In addition to a prodigious talent as a singer/songwriter, Sam Payne is also remarkably accessible, and just an all around cool guy. He’s quite possible the most down to earth guy I’ve met in this business. The following interview will show you just what I mean.
RT: How long have you been creating/performing your own music?
SP: I wrote a couple of songs in high school and a couple of songs in college--for girls or friends or girlfriends mostly, and none of them very important (some downright embarrassing). Then, as an adult, my brother gave me a guitar as a gift and I wrote a song on it. The song was called "Sicklesong," and it was based on a Ray Bradbury short story about a farmer who realizes that he's really the grim reaper. In the song there are two guys, working side by side--one planting seeds and one cutting down stalks. I performed the song as part of a fireside talk. A guy in the audience heard the song and asked me if I wanted to be in a band with him (Korky Ollerton. He use to play drums for the band that became Social Distortion). He didn't know that he had just heard the only song in my repertoire. But I shrugged my shoulders, and we were a band. that was in 1997.
RT: What long range goals do you have for you music career?
SP: On a personal level, my musical goals aren't career goals at all. Music has for a long time been the medium through which I figure things out between God and me. That's all. As far as putting the music in front of an audience, the way I've always seen it, you do what God gives you to do. He's given me some to do, and I've been happy about it and felt blessed. But lately I'm feeling pretty keenly God's counsel to be anxiously engaged in a good cause, and not to require that he command in all things. So after a long time of gratefully receiving (and even relishing) handouts from the Lord, I'm starting to push a little myself. And when it comes down to it, I guess I really do have goals. For example, I feel like music is one among many of the things that the Lord has given to man for the building up of the kingdom of God. And I think that music (the many faces of pop music in particular) is being increasingly commandeered by the adversary in ways that are confusing listeners. I'd like to be active in alleviating the trials brought into the world by that trend. The problem is, that sort of crusader spirit too often makes for bad songs. I've been most useful, I think, when I concentrate more on "obtaining the word," by working hard to figure out the craft.

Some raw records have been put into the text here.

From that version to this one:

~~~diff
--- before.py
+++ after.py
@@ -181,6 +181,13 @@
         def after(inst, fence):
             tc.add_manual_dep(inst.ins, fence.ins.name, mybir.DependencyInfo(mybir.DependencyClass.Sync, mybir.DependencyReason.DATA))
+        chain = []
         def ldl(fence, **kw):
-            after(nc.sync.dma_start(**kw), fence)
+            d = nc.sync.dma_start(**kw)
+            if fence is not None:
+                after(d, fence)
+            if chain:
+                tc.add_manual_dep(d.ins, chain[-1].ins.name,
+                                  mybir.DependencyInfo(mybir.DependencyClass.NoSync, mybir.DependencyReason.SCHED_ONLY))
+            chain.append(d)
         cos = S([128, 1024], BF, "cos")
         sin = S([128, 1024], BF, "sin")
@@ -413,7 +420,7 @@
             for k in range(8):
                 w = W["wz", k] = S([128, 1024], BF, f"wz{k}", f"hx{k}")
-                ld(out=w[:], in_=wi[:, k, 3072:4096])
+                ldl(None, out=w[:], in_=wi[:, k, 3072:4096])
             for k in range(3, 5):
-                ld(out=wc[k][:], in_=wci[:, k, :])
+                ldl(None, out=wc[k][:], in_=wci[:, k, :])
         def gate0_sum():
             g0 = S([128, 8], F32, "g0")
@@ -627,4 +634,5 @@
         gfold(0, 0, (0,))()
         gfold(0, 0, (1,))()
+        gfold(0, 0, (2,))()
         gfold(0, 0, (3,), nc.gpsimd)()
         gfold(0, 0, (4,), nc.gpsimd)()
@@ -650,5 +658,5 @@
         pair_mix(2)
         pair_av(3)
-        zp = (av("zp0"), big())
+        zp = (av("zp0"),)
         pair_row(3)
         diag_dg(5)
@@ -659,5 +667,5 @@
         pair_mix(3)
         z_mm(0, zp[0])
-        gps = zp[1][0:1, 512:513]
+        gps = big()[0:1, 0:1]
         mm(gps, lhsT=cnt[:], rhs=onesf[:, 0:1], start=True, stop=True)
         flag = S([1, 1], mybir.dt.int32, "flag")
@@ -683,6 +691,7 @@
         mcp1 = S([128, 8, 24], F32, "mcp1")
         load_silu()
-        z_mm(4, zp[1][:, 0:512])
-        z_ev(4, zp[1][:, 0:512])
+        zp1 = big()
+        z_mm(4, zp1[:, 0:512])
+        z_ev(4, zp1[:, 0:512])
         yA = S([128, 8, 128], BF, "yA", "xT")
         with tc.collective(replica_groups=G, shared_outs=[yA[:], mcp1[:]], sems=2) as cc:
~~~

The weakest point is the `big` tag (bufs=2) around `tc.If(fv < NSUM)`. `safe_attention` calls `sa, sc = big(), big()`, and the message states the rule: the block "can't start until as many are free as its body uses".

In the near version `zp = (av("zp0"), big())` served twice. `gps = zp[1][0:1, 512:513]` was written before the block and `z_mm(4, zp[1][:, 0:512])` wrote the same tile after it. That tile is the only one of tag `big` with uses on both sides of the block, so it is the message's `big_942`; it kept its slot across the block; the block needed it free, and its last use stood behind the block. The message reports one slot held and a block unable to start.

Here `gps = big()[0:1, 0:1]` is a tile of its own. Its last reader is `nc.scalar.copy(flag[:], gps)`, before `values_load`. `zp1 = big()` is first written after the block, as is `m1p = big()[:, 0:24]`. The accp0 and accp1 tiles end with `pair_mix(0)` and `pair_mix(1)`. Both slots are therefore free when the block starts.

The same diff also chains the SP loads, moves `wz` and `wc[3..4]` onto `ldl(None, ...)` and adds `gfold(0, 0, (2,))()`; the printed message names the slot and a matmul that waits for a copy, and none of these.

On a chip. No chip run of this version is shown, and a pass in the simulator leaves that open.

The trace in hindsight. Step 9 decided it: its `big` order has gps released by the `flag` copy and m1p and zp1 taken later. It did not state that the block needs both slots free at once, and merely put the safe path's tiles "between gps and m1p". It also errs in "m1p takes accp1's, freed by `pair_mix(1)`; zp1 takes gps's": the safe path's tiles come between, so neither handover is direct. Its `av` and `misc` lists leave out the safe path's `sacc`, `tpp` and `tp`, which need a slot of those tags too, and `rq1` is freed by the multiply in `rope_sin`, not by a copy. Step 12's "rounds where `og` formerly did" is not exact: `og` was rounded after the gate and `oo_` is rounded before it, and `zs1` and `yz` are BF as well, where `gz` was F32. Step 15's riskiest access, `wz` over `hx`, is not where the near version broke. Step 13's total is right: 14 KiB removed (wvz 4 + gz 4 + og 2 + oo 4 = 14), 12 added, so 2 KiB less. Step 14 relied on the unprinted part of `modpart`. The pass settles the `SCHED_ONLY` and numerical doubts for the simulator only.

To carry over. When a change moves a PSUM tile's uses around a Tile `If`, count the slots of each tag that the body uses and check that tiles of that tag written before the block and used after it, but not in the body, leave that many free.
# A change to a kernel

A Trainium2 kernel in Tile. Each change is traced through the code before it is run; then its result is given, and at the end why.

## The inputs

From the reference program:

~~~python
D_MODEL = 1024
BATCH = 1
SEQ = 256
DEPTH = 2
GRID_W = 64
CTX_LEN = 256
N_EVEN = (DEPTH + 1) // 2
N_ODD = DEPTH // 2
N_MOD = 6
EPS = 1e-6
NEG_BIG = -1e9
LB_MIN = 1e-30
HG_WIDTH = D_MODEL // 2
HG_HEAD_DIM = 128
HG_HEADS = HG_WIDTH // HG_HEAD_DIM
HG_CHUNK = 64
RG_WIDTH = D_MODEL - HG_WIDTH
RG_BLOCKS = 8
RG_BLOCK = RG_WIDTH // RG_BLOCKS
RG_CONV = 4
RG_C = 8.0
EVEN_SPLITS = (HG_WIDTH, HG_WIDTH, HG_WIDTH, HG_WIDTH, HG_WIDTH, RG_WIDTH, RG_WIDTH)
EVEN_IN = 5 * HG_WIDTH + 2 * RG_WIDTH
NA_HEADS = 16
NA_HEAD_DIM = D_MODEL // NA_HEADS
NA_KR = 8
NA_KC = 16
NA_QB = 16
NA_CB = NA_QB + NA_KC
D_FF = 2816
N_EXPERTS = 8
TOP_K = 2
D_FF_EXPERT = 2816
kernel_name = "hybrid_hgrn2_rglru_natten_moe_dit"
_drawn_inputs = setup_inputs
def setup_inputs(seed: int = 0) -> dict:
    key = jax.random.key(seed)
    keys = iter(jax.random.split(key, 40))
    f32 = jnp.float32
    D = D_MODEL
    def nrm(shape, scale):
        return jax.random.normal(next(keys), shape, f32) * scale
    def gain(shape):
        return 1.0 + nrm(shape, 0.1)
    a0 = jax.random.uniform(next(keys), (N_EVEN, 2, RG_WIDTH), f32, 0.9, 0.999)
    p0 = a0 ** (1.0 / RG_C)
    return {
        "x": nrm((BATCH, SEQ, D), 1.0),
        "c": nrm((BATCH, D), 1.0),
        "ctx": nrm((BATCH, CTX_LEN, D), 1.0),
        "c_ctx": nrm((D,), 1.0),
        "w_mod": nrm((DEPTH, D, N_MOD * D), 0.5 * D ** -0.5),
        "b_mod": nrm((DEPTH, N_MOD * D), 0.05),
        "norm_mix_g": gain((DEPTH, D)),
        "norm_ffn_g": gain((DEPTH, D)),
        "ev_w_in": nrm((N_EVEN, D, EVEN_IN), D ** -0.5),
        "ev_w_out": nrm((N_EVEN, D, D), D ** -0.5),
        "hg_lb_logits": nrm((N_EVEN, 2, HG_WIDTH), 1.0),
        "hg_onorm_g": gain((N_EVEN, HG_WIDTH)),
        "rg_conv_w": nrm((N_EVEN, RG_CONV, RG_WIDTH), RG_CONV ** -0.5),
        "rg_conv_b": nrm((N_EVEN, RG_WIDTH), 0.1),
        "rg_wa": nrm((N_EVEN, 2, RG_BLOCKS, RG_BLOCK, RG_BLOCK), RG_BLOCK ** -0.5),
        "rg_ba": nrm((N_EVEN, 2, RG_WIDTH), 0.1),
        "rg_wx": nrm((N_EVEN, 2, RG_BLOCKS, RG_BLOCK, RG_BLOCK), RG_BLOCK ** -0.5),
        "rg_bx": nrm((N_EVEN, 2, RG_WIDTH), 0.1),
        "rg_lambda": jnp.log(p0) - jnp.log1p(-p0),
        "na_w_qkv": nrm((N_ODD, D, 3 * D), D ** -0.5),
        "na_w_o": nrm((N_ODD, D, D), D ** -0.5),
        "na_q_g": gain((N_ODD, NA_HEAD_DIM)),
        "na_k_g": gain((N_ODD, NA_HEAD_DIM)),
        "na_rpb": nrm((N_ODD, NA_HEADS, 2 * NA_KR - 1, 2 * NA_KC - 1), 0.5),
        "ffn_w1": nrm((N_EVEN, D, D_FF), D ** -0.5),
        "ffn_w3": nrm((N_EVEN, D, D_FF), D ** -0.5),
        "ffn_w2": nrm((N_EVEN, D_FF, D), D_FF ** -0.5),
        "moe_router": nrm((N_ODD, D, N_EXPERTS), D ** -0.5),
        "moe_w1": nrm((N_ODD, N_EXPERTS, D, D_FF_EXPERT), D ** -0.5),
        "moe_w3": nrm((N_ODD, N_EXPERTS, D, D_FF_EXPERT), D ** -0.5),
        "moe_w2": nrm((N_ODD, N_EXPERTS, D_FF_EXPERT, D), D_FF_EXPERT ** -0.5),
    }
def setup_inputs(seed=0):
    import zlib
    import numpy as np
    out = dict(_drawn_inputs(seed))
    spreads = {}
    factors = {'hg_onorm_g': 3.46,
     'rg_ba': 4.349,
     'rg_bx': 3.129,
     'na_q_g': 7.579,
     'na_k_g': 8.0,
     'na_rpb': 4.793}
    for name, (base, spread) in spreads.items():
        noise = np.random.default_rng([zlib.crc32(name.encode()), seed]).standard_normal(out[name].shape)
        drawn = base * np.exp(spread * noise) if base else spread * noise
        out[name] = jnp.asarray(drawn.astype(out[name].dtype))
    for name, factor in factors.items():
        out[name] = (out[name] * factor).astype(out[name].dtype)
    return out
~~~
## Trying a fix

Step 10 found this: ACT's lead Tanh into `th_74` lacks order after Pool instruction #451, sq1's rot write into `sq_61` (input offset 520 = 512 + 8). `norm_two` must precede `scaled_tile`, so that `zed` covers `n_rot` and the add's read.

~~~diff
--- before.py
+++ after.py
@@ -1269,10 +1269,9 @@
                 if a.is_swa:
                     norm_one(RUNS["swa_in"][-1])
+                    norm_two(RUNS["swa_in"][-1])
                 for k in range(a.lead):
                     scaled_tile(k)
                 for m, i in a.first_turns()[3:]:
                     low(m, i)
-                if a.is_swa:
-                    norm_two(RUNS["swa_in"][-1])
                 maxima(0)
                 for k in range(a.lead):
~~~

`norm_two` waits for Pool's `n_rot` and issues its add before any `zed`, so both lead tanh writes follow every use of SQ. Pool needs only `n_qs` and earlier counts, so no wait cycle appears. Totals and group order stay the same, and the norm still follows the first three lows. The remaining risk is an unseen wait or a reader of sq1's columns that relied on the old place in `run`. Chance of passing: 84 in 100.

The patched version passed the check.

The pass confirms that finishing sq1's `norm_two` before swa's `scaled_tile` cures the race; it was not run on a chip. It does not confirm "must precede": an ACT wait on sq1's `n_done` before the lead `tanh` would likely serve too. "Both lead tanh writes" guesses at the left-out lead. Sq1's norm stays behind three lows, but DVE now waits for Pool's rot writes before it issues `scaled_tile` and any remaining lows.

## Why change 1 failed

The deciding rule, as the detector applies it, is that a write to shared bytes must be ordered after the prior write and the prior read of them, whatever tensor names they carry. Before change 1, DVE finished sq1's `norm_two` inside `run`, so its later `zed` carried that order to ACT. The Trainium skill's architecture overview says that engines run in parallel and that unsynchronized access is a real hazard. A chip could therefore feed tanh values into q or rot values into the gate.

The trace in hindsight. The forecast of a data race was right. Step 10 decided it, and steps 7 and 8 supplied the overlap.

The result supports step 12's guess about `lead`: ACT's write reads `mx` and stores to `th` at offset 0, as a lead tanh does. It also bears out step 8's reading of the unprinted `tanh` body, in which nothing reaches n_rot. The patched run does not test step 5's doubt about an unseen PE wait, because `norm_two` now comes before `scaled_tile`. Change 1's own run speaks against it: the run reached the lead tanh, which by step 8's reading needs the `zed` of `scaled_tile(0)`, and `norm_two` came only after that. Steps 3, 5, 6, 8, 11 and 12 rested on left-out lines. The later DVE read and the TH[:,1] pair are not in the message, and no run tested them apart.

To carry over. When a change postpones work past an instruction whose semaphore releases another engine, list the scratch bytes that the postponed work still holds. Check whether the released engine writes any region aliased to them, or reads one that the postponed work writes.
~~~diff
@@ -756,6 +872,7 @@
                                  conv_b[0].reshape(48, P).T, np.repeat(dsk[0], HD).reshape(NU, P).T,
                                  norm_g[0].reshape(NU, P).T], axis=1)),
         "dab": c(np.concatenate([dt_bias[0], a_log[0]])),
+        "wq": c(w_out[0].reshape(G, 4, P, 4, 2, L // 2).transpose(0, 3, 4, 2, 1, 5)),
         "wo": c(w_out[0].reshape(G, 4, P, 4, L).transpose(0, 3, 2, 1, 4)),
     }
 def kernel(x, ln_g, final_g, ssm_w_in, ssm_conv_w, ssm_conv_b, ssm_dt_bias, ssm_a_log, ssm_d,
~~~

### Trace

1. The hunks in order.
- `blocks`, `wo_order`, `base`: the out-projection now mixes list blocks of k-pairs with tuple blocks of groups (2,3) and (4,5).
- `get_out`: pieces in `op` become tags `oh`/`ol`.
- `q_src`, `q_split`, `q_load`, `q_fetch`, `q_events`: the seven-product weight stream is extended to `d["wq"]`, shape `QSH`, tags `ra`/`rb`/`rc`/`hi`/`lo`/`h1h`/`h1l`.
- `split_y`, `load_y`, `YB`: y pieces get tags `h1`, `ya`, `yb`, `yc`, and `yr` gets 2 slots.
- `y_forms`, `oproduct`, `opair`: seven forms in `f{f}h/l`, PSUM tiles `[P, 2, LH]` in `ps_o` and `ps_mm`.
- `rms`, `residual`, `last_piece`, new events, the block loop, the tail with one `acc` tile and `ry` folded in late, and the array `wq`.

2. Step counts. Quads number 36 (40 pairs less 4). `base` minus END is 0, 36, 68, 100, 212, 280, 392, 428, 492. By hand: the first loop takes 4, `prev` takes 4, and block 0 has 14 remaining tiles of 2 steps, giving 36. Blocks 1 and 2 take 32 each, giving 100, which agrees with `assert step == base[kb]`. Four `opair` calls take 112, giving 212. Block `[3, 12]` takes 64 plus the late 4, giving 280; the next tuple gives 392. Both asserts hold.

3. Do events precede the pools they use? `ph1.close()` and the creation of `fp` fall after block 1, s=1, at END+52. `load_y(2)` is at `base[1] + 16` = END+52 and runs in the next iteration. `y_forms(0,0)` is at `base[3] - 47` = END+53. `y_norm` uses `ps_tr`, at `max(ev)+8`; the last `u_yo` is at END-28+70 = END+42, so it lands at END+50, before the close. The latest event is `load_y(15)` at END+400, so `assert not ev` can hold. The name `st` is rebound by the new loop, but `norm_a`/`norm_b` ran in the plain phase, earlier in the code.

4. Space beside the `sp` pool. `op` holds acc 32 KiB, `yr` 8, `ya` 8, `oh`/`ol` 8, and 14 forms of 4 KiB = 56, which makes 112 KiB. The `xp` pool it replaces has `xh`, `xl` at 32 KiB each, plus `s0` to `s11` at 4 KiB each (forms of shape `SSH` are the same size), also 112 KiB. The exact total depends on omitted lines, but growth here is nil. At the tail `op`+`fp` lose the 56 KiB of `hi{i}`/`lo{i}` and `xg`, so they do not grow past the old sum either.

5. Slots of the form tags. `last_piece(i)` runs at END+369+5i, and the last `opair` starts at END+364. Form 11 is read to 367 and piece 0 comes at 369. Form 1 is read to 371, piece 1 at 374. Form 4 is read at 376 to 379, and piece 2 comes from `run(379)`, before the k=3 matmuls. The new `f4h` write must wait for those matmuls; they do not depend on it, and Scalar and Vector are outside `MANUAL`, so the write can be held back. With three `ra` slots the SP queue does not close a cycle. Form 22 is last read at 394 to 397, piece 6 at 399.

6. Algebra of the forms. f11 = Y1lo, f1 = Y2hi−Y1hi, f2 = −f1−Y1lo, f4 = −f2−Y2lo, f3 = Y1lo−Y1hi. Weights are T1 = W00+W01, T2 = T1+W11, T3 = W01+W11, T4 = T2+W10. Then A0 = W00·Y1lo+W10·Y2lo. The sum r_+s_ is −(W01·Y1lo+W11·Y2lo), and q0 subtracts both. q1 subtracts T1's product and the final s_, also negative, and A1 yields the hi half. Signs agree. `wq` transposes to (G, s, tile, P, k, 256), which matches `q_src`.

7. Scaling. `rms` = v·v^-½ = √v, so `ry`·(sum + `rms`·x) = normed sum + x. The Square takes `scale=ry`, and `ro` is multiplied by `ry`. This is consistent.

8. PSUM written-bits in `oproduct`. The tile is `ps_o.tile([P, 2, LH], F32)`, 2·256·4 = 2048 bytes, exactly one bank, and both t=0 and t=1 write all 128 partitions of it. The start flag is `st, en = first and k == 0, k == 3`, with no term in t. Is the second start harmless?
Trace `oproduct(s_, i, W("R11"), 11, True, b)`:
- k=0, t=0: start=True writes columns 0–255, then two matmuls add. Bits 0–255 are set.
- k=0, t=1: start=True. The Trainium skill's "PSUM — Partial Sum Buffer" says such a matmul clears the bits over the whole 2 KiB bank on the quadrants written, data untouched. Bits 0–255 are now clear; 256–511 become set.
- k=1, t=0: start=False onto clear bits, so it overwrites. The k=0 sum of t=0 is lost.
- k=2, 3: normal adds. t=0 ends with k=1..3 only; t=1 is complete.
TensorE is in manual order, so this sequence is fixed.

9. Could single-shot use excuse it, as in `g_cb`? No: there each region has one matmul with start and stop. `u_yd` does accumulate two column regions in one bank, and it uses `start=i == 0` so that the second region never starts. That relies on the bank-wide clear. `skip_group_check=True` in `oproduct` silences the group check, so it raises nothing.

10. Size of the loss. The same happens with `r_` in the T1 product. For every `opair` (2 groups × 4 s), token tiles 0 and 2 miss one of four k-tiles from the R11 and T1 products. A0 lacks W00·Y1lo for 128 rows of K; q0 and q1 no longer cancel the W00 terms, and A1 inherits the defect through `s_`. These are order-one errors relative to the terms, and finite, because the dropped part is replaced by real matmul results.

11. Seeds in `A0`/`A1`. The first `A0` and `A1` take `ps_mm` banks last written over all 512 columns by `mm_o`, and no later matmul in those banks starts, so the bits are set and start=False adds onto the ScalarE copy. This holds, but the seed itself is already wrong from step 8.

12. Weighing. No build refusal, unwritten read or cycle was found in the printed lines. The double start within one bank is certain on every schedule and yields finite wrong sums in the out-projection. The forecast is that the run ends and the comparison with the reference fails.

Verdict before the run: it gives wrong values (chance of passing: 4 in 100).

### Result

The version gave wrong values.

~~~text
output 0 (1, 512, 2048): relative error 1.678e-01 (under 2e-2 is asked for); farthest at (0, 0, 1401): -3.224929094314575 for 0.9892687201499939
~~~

RT: I've seen you perform live on several occasions. For me, live performance is a kind of "litmus test" for musicians. If you can do it live, you can really do it. Man, you can really get a crowd rocking! Do you prefer working live, or would you rather stick to the studio? What do you see as the differences between performing live and recording in the studio?
SP: It's important to me to be competent in both environments--fluent in both languages. In some ways they're the same--in both environments, you're thinking about the audience and about the craft. But in the studio it's like you're bringing whatever mastery of the craft you have to the process of planning a gathering between you and an audience. The gathering that you've planned gets carried out when they hear the recordings, but of course most of the time you're not there. They can (and often do) tell you about what happened to them while they were there, and you're happy about it-- glad they enjoyed themselves. But it's nicer to come to the gathering yourself. That's what happens onstage.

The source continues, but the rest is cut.